INTERCEPTACIÓN DE CONVERSACIONES
TELEFÓNICAS Y SU DIFUSIÓN
PÚBLICA
En medio de un rifirrafe de
proporciones épicas entre fiscales, jueces, policía y Ministerio del Interior,
el proceso penal acusatorio continúa su
marcha errática hacia lo desconocido, dejando ver grietas de todo tipo en la aplicación de ese
precipitado de improvisaciones que es el Código del Proceso Penal.
Particularmente, vemos cómo se van desvaneciendo las tan mentadas garantías del
nuevo proceso, presentadas por sus voceros más encumbrados como la conquista
suprema en favor de los imputados y de las víctimas del delito. Ahora sí
tendrían asegurados todos sus derechos, superado aquel largo período de
oscuridad y secretismo del “antiguo régimen”. Con el cual - dicho sea de paso- convivieron
alegremente muchos de quienes hoy son sus
adoradores.
Vemos a diario cómo, en un país donde
la Justicia prohíbe la publicación de nombres y fotografías de personas
requeridas por la comisión de hechos
delictivos, la televisión tiene “barra libre” para incursionar en los recintos
judiciales. Y así, el mismo día en que ellas comparecen en la primera audiencia
del proceso, los avances informativos ya
los están mostrando en tomas frontales, aún antes de que el acto comience,
cuando la presunción de inocencia es total y el derecho a la intimidad y al trato
digno debieran asegurarles su indemnidad
moral, a cubierto del menosprecio público. A eso le llaman publicidad.
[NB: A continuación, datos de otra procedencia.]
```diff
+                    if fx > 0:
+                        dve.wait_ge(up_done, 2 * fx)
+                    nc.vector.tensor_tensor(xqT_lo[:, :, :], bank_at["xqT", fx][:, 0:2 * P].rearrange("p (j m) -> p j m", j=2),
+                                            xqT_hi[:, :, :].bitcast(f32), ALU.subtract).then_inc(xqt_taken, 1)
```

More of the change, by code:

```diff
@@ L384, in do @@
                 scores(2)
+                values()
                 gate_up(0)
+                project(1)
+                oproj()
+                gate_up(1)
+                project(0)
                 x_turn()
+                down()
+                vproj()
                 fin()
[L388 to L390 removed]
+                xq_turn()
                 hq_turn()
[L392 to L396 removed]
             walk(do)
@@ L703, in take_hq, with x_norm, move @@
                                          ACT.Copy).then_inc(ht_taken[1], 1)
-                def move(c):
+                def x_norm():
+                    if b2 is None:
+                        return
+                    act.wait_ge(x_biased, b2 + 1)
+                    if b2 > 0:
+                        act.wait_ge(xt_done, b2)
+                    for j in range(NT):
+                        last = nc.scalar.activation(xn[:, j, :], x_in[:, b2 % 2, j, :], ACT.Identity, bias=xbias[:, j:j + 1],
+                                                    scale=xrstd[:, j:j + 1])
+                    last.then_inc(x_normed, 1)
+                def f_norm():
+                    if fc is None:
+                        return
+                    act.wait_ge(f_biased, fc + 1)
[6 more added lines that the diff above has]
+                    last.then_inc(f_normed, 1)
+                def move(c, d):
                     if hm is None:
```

En este orden, sorpresivamente, una
nueva cuenta se agregaba al rosario y fue a propósito de la denuncia que el
Fiscal de Corte y Procurador General de la Nación y también Fiscal General de la Nación
–que ambas cosas es a la vez- presentó contra un abogado en ejercicio, todo con
gran repercusión mediática, tal como se estila por esos lados. La prueba
incriminatoria presentada por el Fiscal General
fue el registro de una conversación telefónica privada que el denunciado
tuvo con terceras personas, interceptada y registrada por orden de la
Justicia. No obstante, la audiencia de
formalización se frustró por un recurso de inconstitucionalidad interpuesto por
los abogados del denunciado. Hasta aquí, nada anormal.
Pero al día siguiente, todo el mundo
pudo enterarse del contenido de esa conversación telefónica a través de la
difusión del audio por radio y televisión. Y esto es algo que debiera preocupar
seriamente por la grave ilicitud que
comporta. Porque si la fiscalía
debe “transcribir” el registro de las
llamadas interceptadas en el acta correspondiente como lo dispone el artículo
209.2 del CPP, cumplido lo cual, su misión es “conservar los originales”, no se
advierte cómo pudo llegar el audio a la difusión pública.
Creo que el punto merecería de las
autoridades un tratamiento más severo que prevenga estos desvíos del rigor
procesal, habida cuenta de que estamos en los lindes de una intromisión
indebida del poder del Estado. Porque las conversaciones telefónicas privadas,
lo mismo que el hogar donde vivimos, son el último reducto de nuestra
intimidad, calificados de “inviolables”
por el texto constitucional, en giro que evoca con precisión admirable
la intensidad de la prohibición que proclama.
En mi sentir, una conversación
telefónica privada, por el hecho de haber sido interceptada con autorización
judicial, no deja de ser tan privada como antes. Solo que, para el caso
concreto y únicamente para él, esa
calidad cede momentáneamente. Pero ello no autoriza, al amparo de la publicidad
del sistema, a exponerla a la
intemperie de los cuatro vientos, allí donde el juicio de la opinión pública
suele condenar antes de que las resultancias del proceso se conozcan, con el daño consiguiente.
Mal, muy mal van las cosas por esos
habitáculos de cuatro por tres y medio, donde las partes se apiñan por
conseguir un lugar en las dos mesitas disponibles y el público, displicentemente, se recuesta sobre las paredes laterales, teniendo a un palmo
de distancia la cabeza de los actores. Cuadro bastante exótico, por cierto, que
ya ambientó que la víctima en un caso concreto le asestara un cachetazo a la
defensora de oficio.
Podríamos terminar con aquella frase
que una vez se le escapó al presidente Menen: “Estamos mal, pero vamos bien”.